Jacques Rancière is French critical theorist, University of Paris professor, and former student of Louis Althusser. His 'distribution of the sensible', which argued against the elitism of presupposing a scientific structure to ideology that can't be grasped by the working class, and against Marxism adhering towards the politics and aesthetics of Platonism, has greatly shaped Contemporary Marxist thought. Rancière also promotes the teacherless 'universal education', where students teach each other, as he believes that the traditional teacher/student model only perpetuates societal inequality.

Antonio Gramsci

Antonio Gramsci was an Italian theoretician and once leader of the Italian Communist Party. He famously rejected the notion of economic determinism and distinguished between politics and culture (the state and civil society) and sought to move the focus of Marxist criticism from economics to culture. Gramsci’s notion that the bourgeoisie maintains its power by disseminating self-serving cultural practices in such a way as to gain the consent of the proletariat was highly influential and has become an important element of contemporary Marxism; Althusser’s critical concept of ideology, for instance, reflects Gramsci’s line of thinking.[6]

Bertolt Brecht

Bertolt Brecht was a German poet, playwright, and theatre director. He is known by Marxist critics for promoting Louis Althusser's relative autonomy, through an acting principle that he dubbed the 'defamiliarization effect'. This involved revealing a play's methods of production through allowing the lights to be clearly visible, having actors clearly identify themselves as such, and reading out the stage directions. The audience's attention would therefore be drawn to the play's ideological assumptions, rather than being interpellated by its seemingly unquestioned truth and realism.[7]

György Lukács

György Lukács was a Hungarian philosopher who contributed to the beginnings of what became Western Marxist thought. He spread these ideas primarily from his position in the Hungarian Communist Party. Similarly to Adorno, he was primarily interested in the current culture and art and published many influential books and essays regarding his theory on aesthetics. Lukacs believed that realism was the dominant aesthetic form and published an essay titled "Realism in the Balance" in which he defends traditional realist values and condemns rising forms under the umbrella of modernism.

Pierre Bourdieu

Pierre Bourdieu was a sociologist, anthropologist, philosopher, and renowned public intellectual who has had an immense influence on social theory. With over 25 books and 300 essays and articles written, Bourdieu has had a substantial impact on the academic field. Originating from a small farming village in France, Bourdieu was encouraged to pursue his education, to much success.[8] He began his studies at École Normale Supérieure in Paris, France, studying under Louis Althusser. Bourdieu's work focus above all on the dynamics of influence in society. His work highlighted the corporeal nature of social life, and accented the important of repetition and incorporation in social dynamics.[9]

Key Terms

Capitalism - The social system in which the means of producing and distributing goods are owned by a minority of the population, who often oppress and take advantage of those who are outside the privileged few.

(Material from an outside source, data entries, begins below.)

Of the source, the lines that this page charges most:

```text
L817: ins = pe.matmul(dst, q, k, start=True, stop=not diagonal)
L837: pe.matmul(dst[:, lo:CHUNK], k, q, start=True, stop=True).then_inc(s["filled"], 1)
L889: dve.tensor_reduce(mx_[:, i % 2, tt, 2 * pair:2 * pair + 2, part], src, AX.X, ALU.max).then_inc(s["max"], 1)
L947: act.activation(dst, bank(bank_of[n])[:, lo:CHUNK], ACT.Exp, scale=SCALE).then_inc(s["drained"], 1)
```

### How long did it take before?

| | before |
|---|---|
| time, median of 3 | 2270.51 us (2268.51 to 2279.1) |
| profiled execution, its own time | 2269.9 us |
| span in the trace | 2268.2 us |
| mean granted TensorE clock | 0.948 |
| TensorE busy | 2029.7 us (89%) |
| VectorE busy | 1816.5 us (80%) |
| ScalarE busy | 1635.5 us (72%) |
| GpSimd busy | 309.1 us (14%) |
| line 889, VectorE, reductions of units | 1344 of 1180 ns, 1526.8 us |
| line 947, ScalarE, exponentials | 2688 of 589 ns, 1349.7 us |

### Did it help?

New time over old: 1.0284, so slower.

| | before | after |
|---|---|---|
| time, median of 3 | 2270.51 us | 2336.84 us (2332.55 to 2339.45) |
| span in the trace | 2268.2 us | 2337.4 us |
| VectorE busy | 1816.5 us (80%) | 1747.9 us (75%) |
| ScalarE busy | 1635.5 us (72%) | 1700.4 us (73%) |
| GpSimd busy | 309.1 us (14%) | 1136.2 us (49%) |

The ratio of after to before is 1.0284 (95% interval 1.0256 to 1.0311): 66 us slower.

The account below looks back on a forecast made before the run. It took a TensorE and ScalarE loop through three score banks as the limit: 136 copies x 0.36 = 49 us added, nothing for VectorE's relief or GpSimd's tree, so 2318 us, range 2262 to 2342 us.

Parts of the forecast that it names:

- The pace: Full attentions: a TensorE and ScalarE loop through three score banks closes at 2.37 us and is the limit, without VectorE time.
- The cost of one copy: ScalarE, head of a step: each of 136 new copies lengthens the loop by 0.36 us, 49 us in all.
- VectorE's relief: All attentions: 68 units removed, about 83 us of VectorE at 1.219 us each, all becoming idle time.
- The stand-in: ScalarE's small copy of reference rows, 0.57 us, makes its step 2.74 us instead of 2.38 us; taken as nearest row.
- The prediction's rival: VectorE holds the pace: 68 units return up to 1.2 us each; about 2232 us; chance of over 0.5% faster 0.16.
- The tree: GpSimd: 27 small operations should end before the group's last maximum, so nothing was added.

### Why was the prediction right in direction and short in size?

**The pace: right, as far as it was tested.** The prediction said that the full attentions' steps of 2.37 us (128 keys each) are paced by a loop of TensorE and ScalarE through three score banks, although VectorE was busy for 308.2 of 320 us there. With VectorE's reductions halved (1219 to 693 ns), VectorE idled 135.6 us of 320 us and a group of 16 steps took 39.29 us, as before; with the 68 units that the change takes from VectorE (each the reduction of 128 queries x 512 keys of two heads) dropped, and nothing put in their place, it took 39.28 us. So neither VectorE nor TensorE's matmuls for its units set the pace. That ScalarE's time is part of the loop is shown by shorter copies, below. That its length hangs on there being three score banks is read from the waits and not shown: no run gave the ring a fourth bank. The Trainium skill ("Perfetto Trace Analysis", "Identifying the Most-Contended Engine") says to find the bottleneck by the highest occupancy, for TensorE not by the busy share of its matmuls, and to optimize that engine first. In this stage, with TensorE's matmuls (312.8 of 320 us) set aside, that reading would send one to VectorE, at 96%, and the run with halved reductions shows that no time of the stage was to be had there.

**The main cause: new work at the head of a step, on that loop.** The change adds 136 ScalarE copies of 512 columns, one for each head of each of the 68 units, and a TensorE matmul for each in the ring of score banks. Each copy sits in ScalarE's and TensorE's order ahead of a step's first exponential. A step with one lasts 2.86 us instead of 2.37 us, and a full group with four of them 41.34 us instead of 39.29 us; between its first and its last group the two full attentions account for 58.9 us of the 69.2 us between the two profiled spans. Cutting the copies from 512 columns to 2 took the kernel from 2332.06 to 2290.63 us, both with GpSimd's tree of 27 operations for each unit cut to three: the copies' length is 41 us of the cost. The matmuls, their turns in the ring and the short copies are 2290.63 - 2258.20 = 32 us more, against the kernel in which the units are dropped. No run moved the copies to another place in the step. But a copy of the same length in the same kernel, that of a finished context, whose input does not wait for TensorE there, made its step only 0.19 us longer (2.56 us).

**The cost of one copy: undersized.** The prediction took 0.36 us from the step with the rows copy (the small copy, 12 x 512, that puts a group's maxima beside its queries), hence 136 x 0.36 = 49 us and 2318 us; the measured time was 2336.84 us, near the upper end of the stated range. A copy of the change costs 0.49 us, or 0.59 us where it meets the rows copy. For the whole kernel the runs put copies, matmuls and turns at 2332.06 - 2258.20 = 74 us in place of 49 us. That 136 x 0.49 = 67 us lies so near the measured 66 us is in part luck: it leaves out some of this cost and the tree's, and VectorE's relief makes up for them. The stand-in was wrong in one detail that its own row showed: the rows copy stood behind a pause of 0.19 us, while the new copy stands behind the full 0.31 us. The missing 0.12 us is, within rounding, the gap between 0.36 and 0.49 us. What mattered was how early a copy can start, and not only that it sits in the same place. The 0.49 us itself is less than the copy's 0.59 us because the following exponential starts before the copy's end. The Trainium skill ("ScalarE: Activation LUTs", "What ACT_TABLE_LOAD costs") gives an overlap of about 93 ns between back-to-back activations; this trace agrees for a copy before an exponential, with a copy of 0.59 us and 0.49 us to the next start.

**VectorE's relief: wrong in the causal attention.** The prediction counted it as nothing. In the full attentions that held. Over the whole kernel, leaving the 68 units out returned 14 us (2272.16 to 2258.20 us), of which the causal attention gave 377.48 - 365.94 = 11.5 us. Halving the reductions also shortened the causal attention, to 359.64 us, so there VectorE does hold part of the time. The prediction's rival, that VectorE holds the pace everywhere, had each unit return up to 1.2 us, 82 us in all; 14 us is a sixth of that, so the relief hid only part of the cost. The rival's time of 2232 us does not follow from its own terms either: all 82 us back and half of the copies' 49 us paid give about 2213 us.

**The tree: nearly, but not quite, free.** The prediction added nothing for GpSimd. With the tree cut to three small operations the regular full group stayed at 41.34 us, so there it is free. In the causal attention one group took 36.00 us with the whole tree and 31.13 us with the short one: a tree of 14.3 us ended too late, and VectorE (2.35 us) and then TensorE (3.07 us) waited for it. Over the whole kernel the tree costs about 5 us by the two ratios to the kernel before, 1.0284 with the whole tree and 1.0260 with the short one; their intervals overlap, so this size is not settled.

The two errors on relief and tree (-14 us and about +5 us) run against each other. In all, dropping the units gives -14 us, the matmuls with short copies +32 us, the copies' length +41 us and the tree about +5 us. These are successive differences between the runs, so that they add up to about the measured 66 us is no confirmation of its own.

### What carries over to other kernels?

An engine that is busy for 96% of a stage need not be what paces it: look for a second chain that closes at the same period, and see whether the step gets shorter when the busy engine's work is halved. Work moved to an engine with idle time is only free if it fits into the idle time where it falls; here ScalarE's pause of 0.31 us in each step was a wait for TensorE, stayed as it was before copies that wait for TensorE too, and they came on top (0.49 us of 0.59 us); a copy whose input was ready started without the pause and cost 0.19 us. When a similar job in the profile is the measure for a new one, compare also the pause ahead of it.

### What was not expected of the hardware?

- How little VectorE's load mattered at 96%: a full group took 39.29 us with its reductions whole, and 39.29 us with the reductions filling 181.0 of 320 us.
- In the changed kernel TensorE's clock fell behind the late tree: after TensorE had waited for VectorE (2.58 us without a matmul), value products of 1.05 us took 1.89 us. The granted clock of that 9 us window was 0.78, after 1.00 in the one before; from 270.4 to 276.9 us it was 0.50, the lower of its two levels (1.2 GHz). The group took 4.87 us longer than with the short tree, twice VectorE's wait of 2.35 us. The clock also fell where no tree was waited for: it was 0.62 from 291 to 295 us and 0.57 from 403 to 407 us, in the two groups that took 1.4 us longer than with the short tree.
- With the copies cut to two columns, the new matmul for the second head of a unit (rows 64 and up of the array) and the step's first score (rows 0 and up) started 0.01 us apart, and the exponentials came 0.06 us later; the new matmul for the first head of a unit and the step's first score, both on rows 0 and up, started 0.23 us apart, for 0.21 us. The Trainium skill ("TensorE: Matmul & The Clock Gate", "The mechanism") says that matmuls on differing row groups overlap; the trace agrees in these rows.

Materialism - The world as made up of natural, physical things (food, shelter) rather than idealistic or spiritual abstractions.

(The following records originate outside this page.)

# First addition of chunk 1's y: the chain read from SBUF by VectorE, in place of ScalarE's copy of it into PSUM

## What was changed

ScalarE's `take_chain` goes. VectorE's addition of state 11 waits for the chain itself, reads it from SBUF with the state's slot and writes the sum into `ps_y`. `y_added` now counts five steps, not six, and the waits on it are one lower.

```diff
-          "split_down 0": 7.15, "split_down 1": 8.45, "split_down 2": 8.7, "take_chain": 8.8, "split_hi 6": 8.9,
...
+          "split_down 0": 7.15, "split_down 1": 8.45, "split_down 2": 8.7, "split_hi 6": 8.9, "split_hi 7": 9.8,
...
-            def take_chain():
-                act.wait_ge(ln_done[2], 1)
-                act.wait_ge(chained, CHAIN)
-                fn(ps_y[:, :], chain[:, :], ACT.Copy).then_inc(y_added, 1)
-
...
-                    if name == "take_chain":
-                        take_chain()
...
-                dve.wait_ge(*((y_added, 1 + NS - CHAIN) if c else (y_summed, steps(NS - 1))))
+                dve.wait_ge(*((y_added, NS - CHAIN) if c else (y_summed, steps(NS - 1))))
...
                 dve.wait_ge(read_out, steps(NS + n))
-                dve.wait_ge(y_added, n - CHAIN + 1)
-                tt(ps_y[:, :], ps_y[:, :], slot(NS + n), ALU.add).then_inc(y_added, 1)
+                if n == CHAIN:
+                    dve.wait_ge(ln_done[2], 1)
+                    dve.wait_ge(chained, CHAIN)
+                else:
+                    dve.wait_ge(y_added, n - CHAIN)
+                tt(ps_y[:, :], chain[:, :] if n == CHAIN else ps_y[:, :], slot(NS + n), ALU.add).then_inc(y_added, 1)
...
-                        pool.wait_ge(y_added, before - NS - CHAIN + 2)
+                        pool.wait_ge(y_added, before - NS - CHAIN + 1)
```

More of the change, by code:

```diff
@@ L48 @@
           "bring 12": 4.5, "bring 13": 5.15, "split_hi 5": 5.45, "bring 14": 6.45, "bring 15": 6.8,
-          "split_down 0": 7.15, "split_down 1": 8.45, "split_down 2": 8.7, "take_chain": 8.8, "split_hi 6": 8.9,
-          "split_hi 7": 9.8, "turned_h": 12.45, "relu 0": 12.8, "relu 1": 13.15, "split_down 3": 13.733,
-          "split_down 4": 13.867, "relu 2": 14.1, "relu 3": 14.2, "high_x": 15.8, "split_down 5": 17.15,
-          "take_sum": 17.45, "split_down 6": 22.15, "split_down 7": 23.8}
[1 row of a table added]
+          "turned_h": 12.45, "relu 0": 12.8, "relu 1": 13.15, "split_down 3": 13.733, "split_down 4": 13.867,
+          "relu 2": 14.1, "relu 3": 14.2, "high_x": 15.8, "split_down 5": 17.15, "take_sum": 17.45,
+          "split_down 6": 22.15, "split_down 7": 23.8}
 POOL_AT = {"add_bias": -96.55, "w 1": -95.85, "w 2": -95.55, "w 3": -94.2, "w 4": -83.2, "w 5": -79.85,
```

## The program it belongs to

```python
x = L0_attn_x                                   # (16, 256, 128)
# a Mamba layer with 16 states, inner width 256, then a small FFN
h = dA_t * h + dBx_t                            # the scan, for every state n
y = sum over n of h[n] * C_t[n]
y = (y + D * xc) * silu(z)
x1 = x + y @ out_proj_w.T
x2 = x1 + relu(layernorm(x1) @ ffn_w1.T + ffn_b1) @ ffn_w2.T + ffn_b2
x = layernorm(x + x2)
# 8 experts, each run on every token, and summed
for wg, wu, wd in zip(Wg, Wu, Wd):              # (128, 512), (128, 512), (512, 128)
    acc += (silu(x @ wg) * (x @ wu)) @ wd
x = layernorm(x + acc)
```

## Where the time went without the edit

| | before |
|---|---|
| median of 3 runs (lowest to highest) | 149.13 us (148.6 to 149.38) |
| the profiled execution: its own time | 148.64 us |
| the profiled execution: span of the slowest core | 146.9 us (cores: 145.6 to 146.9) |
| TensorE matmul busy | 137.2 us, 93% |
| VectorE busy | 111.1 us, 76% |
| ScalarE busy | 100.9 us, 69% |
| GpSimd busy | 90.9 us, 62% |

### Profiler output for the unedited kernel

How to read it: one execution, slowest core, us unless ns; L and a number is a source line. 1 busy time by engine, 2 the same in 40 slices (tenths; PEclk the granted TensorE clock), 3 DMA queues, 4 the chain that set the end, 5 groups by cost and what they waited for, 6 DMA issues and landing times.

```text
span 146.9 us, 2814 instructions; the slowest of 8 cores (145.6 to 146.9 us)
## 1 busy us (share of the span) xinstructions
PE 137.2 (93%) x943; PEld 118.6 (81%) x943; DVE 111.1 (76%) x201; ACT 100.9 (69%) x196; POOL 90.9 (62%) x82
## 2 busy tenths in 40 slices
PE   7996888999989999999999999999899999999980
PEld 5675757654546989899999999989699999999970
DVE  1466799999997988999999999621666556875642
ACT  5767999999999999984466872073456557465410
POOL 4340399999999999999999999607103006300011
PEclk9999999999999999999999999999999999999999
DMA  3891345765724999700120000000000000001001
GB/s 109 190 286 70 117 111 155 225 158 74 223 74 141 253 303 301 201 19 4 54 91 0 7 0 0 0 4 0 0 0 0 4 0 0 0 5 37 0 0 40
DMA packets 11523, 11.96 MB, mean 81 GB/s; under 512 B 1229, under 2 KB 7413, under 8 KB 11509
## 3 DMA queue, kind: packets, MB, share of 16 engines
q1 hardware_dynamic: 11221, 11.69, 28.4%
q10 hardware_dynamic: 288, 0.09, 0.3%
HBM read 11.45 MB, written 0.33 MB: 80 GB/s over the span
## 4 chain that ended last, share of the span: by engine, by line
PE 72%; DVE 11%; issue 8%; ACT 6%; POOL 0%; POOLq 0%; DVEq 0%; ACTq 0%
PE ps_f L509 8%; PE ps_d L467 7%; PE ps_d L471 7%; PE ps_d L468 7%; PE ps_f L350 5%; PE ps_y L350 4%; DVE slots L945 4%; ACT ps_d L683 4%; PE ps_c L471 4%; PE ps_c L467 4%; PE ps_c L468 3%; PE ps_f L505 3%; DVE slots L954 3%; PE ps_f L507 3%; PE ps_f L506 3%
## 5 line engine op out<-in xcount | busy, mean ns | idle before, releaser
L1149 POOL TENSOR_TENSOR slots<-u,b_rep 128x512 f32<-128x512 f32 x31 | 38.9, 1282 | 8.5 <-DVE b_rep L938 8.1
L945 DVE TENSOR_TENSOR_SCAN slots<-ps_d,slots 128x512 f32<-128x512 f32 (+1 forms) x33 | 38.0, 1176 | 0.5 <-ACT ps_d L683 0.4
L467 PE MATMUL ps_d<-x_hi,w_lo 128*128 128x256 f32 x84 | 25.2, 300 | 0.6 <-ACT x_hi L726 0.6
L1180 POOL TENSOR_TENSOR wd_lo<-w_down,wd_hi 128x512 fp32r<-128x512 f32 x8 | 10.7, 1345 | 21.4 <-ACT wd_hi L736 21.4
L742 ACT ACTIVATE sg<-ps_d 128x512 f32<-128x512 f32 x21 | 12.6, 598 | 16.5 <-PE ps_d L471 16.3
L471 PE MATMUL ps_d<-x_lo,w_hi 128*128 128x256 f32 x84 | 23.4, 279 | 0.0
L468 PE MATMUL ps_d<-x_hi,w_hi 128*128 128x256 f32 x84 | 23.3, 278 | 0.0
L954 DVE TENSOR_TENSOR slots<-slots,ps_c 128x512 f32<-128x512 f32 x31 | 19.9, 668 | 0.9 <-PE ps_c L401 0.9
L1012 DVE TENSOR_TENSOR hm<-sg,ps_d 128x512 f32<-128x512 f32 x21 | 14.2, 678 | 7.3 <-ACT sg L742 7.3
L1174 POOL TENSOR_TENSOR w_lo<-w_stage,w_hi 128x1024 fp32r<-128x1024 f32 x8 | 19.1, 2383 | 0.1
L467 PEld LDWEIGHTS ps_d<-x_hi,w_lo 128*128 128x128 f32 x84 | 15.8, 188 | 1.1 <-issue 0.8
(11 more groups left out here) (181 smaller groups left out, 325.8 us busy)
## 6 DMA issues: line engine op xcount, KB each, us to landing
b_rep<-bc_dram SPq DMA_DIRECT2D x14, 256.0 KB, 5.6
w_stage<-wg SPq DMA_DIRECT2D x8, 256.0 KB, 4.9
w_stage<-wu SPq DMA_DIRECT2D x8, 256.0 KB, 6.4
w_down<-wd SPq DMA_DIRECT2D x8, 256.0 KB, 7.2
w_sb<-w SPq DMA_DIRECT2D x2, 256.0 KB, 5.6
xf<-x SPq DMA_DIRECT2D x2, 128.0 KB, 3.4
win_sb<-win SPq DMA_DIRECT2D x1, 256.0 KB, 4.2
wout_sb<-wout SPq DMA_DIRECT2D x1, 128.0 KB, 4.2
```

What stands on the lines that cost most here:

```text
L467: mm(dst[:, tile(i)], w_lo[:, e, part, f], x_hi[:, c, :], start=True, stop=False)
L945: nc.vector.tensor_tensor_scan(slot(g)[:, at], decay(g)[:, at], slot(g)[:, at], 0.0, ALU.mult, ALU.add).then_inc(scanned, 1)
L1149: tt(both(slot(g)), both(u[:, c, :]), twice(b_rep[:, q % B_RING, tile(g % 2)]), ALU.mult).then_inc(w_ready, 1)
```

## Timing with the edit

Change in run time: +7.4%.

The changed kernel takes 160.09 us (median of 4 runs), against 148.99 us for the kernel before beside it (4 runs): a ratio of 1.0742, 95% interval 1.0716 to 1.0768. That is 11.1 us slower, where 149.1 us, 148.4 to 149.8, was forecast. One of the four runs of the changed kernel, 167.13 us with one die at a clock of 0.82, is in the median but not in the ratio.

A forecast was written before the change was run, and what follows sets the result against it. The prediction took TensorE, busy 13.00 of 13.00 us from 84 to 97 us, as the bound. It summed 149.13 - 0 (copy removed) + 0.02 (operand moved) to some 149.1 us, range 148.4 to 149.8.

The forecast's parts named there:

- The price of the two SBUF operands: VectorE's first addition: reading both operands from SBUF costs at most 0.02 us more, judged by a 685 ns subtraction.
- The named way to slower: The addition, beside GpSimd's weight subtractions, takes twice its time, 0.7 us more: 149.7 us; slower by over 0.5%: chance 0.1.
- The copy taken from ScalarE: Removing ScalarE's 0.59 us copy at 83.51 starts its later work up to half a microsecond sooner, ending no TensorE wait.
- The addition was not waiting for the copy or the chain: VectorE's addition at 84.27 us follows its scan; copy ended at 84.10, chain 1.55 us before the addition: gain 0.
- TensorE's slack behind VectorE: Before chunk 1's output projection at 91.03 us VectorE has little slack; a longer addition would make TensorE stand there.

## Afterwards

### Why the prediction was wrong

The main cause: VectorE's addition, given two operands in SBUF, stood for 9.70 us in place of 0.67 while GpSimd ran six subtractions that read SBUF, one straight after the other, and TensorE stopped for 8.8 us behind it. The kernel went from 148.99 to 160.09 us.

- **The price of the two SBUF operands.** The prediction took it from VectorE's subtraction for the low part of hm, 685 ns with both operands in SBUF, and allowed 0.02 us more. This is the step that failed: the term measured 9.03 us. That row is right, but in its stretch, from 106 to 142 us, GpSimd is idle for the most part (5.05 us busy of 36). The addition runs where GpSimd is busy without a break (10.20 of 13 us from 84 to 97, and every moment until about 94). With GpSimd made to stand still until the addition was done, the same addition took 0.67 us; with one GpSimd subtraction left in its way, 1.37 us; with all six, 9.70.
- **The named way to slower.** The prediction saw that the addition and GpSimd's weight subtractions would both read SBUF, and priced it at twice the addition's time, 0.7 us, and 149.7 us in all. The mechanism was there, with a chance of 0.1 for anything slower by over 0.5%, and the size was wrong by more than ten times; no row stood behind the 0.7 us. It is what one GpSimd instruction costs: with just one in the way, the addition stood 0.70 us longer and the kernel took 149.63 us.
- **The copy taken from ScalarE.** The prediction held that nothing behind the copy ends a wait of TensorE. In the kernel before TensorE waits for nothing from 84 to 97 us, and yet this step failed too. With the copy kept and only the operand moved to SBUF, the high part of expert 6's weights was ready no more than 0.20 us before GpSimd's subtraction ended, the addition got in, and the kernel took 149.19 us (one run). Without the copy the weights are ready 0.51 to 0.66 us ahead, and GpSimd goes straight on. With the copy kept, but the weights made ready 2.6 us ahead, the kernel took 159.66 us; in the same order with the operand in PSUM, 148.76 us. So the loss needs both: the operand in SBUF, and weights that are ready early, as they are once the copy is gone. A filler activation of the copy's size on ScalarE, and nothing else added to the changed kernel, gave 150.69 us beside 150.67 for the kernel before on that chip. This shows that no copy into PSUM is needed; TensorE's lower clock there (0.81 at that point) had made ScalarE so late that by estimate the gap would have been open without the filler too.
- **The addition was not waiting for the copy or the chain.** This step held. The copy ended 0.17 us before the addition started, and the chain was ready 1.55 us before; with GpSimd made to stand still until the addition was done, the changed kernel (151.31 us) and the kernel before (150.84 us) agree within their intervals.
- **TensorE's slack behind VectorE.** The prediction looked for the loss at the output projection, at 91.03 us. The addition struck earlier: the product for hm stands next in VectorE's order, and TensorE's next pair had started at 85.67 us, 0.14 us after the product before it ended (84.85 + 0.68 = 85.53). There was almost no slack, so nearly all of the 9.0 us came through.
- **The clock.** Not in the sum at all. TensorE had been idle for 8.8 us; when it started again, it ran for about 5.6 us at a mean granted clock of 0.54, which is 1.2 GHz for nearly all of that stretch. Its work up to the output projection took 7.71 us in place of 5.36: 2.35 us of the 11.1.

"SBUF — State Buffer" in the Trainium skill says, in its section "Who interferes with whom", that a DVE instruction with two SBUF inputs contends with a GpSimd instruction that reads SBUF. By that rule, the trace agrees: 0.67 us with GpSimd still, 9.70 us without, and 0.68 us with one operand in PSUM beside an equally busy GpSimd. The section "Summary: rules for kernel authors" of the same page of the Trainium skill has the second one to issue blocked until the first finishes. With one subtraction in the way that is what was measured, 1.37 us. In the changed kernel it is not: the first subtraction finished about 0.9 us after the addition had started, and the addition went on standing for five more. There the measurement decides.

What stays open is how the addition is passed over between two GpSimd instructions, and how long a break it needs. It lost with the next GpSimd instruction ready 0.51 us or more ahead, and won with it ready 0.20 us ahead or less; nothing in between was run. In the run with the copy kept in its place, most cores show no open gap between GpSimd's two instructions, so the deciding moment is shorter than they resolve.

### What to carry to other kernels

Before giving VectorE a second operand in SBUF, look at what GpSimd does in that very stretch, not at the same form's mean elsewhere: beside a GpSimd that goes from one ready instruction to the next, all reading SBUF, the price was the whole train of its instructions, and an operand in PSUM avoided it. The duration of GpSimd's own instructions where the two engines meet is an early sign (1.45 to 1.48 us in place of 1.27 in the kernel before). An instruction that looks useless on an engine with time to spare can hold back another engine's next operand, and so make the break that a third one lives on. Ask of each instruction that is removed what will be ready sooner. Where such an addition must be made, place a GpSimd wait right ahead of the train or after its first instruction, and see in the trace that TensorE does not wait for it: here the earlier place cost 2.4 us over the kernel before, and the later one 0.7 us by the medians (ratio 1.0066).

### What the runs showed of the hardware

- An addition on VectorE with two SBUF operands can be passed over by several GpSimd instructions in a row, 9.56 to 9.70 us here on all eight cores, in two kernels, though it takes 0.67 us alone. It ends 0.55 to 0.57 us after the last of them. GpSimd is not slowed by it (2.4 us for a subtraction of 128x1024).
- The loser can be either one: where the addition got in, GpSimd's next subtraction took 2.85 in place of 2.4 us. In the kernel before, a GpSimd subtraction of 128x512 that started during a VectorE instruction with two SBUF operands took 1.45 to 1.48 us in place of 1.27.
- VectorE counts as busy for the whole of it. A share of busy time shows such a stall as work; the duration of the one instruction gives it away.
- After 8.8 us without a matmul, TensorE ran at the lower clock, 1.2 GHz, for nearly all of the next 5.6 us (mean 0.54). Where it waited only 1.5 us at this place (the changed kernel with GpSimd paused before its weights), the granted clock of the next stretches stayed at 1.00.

Economic Determinism - The view that economics form the basis of everything else.

Proletariat - The world, in a Marxist perspective, is divided between the Proletariat and the Bourgeoisie. The Proletariat are those who labour to produce products and goods, selling their labour.

Bourgeoisie - Those who have capital, and use it to purchase labour through wages, exploiting the labour (and the Proletariat) to acquire personal wealth.

Capital - Money that capitalists use to purchase goods or labour for the purpose of making a profit.

Alienation of Labour - Workers produce products but see one small part of what they produce and never see it in its entirety, therefore losing a sense of worth as the labour they are doing is being fragmented.

Use Value - Value from workers using the thing that they produce.

Exchange Value - Commodities generated by workers for the purpose of being sold on the market.

Commodification - People being valued mainly as producers and purchasers of commodities, generating fabricated human worth through numbers, statistics and cogs.

Commodities - Products produced by human labour that can be bought and sold.

Commodity Fetish - The cycle of commodities provoking the desire for even more commodities.

Sign Exchange Value - Something that represents status (e.g. an expensive suit).

Socialist Realism - The reasonable portrayal in art of contemporary life, as a vehicle for social or political opinion.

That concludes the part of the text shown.